Task – Each line below from the one containing "1], op=A.add, axis=X)" through the one containing "in1=am2[:], op0=A.mult, op1=A.max)" is to be given again exactly, and no line outside that span.

Items from a data source –
· · · ·

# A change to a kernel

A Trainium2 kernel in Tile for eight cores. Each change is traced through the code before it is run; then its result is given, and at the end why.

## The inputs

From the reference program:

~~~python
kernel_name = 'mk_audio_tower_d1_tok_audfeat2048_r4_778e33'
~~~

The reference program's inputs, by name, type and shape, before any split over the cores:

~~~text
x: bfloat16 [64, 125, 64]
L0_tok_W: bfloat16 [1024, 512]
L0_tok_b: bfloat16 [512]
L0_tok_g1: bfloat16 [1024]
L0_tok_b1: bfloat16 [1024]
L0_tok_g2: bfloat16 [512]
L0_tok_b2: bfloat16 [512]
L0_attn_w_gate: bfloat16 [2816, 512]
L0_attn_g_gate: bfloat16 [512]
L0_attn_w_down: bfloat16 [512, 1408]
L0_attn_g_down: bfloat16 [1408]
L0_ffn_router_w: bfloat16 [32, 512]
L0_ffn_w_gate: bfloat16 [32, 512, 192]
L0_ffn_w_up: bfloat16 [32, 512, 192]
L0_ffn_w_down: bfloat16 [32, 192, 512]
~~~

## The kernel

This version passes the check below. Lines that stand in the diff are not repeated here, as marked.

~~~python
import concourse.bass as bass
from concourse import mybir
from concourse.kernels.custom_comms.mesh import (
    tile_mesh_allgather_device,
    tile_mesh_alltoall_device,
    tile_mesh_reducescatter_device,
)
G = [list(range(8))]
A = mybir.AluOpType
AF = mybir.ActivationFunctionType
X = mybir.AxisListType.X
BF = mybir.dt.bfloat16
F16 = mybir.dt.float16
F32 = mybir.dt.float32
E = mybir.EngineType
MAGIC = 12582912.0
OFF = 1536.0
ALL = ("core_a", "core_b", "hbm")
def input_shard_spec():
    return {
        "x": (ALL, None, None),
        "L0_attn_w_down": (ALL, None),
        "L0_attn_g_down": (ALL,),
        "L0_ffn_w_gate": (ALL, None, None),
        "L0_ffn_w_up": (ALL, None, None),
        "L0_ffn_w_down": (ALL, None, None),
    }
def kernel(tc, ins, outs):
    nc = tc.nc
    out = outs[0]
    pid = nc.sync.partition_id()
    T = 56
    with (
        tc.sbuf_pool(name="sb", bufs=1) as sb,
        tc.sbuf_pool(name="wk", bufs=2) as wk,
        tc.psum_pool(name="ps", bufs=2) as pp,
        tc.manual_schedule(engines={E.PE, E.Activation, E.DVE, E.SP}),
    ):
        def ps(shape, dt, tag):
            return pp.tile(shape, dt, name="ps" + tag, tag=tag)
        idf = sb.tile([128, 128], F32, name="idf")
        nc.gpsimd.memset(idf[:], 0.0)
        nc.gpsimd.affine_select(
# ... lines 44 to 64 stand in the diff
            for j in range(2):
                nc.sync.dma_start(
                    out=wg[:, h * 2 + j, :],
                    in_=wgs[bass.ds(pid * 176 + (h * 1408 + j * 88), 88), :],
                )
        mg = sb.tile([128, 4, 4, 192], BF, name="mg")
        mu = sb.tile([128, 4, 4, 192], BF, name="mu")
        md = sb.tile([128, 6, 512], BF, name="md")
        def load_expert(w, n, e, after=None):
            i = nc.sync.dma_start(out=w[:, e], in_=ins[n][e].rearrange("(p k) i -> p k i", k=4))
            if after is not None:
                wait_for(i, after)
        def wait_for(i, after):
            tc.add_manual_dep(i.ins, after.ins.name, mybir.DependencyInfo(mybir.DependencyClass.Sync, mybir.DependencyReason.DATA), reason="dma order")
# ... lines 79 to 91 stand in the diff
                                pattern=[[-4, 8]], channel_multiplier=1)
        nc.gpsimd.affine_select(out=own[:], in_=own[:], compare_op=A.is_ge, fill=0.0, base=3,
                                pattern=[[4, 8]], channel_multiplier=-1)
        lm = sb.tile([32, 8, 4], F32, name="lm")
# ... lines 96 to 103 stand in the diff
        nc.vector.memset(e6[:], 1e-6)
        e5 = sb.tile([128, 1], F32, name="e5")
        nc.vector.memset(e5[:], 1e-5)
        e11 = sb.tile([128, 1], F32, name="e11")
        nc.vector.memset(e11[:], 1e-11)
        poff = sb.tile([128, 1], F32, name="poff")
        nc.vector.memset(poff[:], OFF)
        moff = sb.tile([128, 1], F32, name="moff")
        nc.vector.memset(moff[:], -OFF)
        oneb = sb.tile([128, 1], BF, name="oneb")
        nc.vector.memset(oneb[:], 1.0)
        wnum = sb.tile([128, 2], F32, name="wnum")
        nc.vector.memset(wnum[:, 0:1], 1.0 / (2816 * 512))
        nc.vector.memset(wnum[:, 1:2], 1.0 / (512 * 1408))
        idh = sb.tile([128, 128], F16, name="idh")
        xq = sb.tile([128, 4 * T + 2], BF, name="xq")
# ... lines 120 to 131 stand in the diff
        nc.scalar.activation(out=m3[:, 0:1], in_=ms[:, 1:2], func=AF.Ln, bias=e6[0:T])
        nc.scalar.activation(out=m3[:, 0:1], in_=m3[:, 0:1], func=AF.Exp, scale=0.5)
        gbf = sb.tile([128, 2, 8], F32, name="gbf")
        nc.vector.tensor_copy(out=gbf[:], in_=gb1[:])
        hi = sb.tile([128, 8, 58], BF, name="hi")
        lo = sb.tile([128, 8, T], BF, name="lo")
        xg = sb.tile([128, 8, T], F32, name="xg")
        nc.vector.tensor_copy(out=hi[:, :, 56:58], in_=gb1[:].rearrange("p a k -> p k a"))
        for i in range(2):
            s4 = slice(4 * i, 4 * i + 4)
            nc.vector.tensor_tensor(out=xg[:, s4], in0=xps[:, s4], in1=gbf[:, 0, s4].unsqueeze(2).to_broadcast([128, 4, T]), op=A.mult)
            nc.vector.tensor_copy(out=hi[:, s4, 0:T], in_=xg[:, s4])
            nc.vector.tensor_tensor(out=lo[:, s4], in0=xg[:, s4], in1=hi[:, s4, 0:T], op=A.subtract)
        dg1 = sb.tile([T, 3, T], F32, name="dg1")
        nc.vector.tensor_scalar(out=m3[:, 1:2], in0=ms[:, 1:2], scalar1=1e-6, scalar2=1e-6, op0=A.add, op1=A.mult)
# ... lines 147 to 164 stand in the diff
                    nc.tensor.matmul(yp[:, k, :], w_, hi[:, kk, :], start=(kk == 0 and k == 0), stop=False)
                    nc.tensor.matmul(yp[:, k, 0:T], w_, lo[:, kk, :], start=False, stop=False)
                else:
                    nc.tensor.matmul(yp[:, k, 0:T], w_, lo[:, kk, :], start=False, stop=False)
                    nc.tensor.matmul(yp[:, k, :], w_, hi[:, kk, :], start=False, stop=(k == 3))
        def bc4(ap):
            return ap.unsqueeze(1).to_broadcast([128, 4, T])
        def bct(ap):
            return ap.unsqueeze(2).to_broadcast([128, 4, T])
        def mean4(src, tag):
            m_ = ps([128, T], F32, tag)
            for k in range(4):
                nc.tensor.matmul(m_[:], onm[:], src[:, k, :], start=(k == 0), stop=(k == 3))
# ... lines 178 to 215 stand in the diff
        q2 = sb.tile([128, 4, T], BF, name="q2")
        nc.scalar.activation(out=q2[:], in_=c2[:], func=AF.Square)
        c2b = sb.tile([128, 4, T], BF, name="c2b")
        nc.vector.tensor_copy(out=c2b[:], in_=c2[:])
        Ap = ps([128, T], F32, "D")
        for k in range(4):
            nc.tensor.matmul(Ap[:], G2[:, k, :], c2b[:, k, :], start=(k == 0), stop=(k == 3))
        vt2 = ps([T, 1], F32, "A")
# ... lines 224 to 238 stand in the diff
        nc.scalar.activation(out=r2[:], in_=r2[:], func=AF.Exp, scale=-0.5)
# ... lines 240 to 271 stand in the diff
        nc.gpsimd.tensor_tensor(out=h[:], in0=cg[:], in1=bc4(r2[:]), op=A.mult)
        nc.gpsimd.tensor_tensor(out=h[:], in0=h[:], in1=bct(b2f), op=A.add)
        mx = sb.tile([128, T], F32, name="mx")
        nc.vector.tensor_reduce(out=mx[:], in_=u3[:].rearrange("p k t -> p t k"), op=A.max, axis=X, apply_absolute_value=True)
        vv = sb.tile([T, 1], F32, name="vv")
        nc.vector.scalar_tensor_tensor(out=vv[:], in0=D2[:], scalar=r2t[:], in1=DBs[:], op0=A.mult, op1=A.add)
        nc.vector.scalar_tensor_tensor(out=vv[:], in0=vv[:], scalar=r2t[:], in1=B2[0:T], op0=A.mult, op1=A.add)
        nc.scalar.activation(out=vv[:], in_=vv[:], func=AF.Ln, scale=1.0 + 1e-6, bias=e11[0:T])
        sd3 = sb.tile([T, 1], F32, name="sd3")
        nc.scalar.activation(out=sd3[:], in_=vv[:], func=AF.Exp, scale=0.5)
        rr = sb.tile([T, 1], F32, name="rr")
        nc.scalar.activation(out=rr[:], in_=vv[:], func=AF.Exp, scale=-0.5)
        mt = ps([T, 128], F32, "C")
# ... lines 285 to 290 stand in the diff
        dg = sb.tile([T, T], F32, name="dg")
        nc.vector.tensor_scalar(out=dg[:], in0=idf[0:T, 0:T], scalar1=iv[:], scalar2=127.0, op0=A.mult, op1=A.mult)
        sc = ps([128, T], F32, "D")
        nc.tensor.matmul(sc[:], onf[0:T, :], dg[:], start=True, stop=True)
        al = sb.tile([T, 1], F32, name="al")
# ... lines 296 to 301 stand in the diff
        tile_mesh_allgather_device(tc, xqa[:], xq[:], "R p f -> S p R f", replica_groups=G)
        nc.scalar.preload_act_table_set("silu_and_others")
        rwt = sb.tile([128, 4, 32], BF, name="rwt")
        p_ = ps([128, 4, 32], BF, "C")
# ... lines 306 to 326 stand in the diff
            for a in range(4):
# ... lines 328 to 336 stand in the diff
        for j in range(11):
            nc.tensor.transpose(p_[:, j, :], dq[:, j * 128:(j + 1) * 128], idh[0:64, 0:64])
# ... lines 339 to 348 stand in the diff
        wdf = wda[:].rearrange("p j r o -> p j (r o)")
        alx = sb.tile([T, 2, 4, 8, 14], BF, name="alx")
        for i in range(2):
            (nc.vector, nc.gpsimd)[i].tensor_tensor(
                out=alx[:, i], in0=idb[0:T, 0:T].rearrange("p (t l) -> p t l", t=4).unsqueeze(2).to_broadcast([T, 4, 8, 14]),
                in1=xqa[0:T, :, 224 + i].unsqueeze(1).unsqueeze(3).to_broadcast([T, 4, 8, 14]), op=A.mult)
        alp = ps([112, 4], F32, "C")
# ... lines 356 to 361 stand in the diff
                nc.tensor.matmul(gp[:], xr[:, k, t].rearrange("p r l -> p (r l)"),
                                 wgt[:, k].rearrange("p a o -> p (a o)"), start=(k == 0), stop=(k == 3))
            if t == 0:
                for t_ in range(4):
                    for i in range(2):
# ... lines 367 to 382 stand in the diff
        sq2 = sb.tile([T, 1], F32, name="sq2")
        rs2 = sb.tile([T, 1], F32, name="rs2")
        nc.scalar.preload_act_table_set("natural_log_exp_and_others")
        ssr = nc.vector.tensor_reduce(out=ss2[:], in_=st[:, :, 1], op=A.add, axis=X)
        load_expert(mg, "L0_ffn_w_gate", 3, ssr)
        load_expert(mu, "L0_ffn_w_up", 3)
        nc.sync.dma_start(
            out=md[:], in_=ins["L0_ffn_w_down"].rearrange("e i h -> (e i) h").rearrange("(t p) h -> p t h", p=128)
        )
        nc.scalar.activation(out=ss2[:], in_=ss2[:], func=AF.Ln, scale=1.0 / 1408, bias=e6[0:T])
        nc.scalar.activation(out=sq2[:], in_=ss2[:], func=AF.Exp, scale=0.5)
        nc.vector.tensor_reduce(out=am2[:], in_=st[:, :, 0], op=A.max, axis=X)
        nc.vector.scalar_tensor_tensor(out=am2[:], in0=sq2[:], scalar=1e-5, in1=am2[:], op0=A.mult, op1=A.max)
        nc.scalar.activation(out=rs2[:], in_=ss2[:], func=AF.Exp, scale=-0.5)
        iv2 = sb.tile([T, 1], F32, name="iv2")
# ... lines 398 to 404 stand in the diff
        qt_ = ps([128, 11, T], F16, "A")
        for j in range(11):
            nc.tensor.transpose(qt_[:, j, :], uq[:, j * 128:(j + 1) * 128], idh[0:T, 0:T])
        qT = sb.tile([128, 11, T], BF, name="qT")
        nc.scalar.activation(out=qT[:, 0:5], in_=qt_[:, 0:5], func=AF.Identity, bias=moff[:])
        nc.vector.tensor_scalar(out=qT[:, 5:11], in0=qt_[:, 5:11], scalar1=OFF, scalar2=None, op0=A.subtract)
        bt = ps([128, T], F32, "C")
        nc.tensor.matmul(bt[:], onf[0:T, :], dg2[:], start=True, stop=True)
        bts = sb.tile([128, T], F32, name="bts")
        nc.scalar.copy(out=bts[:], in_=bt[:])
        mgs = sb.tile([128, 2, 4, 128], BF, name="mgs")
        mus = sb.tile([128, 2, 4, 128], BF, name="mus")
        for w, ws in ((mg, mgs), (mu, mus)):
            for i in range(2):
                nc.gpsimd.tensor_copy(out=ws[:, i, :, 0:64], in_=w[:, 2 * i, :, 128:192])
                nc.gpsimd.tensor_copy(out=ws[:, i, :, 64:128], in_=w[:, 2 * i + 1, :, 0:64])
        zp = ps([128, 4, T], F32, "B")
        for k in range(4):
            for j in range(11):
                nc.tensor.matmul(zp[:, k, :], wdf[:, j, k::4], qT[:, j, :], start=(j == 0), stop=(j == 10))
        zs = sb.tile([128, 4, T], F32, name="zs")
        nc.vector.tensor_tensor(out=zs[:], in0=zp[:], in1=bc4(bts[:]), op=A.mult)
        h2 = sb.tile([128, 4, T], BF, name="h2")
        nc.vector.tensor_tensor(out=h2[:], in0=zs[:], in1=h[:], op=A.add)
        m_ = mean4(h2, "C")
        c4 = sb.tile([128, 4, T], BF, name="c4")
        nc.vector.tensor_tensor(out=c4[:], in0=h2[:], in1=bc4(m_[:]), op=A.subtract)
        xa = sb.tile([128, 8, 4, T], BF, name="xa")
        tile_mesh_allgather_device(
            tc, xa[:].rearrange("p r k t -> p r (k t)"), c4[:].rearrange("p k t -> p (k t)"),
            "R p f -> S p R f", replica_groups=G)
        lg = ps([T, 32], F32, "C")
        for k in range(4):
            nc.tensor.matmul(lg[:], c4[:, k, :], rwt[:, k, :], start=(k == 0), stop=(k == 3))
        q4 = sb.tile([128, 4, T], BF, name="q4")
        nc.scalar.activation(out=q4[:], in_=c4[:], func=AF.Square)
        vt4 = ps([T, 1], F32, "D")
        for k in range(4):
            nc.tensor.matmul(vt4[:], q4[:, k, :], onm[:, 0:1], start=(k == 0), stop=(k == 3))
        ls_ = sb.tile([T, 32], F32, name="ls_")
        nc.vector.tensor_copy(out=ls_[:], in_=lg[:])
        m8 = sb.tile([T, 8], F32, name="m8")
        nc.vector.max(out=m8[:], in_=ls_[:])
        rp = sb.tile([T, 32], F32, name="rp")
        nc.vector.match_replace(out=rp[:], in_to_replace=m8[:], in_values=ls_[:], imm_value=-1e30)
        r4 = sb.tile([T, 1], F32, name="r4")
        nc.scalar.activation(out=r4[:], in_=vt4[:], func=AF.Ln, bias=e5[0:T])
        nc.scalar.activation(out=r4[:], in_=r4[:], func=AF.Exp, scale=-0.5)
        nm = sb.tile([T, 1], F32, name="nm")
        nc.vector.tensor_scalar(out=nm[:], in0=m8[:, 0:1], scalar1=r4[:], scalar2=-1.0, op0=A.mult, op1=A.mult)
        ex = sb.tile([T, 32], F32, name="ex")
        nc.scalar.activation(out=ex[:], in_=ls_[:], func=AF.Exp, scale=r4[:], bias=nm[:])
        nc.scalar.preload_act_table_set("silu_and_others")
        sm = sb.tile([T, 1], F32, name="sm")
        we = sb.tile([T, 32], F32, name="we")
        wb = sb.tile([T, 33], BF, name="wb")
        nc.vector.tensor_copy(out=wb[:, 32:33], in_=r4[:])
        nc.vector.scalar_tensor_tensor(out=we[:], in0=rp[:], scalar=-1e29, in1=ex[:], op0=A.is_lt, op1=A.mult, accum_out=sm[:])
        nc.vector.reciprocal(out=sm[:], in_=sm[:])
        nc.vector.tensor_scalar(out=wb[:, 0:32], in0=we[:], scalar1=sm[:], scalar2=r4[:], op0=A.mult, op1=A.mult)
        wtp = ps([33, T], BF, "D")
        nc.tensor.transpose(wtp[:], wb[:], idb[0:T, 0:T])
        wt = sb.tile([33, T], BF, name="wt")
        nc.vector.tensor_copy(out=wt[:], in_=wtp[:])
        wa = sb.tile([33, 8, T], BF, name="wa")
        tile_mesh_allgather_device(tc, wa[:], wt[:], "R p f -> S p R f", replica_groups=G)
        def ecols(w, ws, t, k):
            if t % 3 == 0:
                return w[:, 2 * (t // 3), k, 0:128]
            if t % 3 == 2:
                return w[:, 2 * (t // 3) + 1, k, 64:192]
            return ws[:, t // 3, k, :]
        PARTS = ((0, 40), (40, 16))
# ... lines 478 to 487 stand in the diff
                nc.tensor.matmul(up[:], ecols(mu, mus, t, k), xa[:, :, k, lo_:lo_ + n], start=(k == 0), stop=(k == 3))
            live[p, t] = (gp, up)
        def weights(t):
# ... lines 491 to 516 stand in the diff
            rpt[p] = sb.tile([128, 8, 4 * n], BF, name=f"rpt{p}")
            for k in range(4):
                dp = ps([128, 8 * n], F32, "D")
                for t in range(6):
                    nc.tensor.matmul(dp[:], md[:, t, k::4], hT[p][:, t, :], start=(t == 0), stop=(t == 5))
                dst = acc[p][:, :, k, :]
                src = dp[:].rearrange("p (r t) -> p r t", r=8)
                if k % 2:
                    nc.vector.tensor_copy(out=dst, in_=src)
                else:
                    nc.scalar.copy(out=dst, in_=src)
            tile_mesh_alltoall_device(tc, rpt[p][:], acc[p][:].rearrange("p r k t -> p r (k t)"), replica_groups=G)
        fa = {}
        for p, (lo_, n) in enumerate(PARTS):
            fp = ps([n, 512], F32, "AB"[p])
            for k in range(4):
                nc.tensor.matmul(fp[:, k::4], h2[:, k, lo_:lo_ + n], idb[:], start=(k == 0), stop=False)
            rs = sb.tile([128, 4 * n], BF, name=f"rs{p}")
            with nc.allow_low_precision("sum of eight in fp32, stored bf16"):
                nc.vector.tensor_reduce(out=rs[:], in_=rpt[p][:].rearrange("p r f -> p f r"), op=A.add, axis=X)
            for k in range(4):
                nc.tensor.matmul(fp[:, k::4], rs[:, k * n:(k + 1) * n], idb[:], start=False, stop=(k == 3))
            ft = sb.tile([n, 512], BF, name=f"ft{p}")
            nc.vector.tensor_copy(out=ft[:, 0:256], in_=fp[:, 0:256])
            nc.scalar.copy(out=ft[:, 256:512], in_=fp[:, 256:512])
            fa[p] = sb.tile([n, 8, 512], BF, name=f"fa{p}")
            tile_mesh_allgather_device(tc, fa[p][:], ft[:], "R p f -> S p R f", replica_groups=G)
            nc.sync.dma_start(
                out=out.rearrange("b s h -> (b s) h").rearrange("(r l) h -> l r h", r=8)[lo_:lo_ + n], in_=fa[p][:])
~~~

· · · ·

Result of this exercise –
        ssr = nc.vector.tensor_reduce(out=ss2[:], in_=st[:, :, 1], op=A.add, axis=X)
        load_expert(mg, "L0_ffn_w_gate", 3, ssr)
        load_expert(mu, "L0_ffn_w_up", 3)
        nc.sync.dma_start(
            out=md[:], in_=ins["L0_ffn_w_down"].rearrange("e i h -> (e i) h").rearrange("(t p) h -> p t h", p=128)
        )
        nc.scalar.activation(out=ss2[:], in_=ss2[:], func=AF.Ln, scale=1.0 / 1408, bias=e6[0:T])
        nc.scalar.activation(out=sq2[:], in_=ss2[:], func=AF.Exp, scale=0.5)
        nc.vector.tensor_reduce(out=am2[:], in_=st[:, :, 0], op=A.max, axis=X)
        nc.vector.scalar_tensor_tensor(out=am2[:], in0=sq2[:], scalar=1e-5, in1=am2[:], op0=A.mult, op1=A.max)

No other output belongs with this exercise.